Please report how many lines in the records below contain the word "parked", giving only that number.

*** Opening DATA FOR THIS TASK ***

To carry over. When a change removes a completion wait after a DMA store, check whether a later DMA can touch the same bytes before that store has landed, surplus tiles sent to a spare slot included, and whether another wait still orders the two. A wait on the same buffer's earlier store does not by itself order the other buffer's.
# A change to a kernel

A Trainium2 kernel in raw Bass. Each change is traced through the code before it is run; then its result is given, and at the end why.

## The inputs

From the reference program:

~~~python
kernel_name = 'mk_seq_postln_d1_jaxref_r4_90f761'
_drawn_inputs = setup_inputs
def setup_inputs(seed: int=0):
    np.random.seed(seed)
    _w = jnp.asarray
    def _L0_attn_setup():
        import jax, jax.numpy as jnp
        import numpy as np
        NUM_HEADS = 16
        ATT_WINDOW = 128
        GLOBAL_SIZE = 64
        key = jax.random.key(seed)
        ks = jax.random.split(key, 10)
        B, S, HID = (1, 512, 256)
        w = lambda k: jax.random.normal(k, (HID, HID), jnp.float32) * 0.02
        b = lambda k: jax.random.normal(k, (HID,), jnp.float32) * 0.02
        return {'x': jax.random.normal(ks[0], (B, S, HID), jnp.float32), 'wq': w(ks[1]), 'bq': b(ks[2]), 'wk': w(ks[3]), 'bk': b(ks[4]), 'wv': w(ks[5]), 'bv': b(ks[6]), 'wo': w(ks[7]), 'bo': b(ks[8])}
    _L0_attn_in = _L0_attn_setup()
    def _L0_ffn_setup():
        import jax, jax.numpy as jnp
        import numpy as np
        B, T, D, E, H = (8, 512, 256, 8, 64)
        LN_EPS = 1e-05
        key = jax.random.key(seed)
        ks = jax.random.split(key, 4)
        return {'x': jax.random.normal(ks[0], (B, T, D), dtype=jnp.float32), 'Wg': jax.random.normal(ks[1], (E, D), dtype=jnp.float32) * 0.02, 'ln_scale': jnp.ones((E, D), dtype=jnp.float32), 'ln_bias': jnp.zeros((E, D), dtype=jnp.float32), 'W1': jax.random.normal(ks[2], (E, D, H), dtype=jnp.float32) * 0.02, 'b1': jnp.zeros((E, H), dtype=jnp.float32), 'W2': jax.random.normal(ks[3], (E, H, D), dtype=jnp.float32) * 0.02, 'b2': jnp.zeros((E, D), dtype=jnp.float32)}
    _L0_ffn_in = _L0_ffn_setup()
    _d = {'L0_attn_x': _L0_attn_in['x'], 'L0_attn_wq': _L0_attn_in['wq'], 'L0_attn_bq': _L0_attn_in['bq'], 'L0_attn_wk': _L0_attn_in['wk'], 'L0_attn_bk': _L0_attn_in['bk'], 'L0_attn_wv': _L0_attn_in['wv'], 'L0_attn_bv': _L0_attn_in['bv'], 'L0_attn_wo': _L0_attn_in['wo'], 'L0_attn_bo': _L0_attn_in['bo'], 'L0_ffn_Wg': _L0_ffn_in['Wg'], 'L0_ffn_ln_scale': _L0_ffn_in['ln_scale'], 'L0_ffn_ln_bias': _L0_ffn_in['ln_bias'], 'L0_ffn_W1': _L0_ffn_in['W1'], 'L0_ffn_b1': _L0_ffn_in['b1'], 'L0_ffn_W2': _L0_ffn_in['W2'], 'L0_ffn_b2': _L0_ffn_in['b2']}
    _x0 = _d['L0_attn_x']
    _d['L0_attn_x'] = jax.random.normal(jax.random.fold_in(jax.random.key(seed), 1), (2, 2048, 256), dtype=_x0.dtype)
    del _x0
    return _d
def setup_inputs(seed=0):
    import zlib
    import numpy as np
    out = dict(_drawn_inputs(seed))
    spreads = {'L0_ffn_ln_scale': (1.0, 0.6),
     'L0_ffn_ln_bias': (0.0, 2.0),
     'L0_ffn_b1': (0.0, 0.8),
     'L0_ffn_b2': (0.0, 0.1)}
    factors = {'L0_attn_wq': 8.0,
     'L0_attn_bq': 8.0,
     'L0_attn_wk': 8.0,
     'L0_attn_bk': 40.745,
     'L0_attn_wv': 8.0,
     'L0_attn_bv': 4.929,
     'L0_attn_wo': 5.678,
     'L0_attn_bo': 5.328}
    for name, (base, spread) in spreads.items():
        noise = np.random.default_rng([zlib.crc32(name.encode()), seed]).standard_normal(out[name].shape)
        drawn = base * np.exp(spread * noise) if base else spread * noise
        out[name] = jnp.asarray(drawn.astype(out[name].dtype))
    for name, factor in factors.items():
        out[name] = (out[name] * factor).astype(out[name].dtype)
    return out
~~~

*** Closing DATA FOR THIS TASK ***
*** Opening DATA FOR THIS TASK ***

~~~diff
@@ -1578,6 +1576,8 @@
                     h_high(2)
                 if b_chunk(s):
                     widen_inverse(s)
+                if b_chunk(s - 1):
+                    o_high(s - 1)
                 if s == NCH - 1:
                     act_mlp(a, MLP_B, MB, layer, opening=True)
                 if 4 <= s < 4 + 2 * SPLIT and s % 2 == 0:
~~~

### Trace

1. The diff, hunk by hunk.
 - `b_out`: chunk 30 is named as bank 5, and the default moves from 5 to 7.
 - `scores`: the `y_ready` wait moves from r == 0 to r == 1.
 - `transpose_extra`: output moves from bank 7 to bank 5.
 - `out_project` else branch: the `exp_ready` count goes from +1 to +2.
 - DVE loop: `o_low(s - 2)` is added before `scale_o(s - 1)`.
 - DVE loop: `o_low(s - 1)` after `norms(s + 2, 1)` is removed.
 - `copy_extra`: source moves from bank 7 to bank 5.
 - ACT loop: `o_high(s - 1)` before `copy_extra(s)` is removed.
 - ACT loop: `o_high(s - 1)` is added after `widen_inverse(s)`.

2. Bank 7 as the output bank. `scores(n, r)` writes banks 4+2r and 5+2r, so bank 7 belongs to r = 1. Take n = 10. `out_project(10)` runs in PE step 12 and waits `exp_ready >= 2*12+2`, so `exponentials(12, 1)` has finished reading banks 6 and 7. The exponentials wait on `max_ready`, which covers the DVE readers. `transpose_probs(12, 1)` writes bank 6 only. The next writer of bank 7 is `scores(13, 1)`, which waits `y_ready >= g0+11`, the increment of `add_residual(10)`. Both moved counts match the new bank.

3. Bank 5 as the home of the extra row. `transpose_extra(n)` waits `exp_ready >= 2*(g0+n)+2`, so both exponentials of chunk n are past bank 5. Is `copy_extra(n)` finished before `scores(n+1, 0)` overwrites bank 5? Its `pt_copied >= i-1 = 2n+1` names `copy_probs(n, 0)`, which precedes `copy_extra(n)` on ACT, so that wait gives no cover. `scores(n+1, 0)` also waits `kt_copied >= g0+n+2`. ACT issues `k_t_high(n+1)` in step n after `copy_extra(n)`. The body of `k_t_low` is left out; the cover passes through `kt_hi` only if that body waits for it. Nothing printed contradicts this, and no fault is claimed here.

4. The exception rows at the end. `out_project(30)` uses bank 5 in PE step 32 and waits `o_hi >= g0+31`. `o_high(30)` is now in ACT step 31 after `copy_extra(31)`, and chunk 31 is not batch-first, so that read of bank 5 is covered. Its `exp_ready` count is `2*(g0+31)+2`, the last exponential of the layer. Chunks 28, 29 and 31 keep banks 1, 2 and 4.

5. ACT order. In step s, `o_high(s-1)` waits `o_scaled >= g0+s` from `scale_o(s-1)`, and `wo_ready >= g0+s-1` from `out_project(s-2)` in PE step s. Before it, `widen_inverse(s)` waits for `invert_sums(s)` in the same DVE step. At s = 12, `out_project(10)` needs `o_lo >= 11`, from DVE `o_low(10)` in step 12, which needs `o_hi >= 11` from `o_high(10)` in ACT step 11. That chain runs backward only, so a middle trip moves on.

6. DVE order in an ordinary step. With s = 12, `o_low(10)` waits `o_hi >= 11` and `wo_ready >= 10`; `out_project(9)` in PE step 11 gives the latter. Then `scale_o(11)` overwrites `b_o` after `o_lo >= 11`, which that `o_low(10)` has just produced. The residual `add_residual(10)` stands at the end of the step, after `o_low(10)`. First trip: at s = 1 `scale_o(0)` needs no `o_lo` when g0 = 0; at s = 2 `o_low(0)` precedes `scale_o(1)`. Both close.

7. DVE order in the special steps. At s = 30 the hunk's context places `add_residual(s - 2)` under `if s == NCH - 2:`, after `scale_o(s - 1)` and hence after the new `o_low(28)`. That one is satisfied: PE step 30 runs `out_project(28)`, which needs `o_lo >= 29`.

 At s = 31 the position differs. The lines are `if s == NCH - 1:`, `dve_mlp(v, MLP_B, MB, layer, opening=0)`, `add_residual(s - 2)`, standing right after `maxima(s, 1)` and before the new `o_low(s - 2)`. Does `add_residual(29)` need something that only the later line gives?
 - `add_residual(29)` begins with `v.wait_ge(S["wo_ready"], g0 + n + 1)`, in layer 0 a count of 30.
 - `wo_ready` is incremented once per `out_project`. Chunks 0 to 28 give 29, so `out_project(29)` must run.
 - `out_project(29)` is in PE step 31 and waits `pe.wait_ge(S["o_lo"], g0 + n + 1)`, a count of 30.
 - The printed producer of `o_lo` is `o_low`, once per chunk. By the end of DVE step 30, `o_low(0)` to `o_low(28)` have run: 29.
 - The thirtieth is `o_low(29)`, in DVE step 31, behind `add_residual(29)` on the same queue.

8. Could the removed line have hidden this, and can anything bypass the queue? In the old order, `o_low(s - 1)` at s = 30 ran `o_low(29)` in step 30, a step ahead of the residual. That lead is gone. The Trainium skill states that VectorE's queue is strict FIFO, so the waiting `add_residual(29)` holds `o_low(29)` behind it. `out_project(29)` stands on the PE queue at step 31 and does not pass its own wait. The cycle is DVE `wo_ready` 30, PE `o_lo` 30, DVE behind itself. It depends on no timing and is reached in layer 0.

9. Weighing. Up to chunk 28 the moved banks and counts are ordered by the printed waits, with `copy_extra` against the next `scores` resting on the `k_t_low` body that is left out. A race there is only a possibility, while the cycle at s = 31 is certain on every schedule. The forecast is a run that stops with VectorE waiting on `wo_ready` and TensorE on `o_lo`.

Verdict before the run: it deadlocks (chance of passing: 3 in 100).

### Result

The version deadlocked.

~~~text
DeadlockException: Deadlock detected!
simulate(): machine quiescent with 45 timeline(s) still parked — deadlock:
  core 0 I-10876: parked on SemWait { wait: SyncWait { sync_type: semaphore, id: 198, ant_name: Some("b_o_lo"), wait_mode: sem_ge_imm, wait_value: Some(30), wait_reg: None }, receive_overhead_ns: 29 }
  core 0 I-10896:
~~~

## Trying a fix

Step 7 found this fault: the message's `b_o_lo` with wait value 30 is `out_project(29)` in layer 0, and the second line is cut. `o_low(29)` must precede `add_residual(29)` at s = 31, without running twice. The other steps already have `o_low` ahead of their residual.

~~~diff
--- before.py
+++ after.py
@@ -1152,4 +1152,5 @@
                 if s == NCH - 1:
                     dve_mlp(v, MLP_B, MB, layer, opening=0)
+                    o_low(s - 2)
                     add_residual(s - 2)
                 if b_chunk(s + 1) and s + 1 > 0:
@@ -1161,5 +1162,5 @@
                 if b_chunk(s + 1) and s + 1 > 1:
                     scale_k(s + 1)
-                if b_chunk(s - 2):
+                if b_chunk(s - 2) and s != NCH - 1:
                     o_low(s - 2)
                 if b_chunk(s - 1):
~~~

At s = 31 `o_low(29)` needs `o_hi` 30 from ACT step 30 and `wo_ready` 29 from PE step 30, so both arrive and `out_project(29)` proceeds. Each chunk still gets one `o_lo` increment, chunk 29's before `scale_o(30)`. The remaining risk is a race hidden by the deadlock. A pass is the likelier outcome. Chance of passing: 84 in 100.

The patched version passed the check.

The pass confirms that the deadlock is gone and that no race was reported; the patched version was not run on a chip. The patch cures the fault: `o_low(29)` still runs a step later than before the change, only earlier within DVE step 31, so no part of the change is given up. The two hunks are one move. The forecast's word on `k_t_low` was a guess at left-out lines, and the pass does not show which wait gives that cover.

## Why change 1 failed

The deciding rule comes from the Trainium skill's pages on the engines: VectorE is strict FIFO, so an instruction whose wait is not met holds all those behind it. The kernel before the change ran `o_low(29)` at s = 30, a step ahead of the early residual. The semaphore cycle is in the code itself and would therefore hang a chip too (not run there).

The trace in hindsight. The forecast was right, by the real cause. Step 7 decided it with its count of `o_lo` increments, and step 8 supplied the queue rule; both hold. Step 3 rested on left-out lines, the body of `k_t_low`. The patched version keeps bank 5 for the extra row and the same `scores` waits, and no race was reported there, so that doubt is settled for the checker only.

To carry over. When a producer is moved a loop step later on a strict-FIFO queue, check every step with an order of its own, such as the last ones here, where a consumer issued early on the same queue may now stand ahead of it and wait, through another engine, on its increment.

*** Closing DATA FOR THIS TASK ***

◆ WRITTEN SOLUTION:
2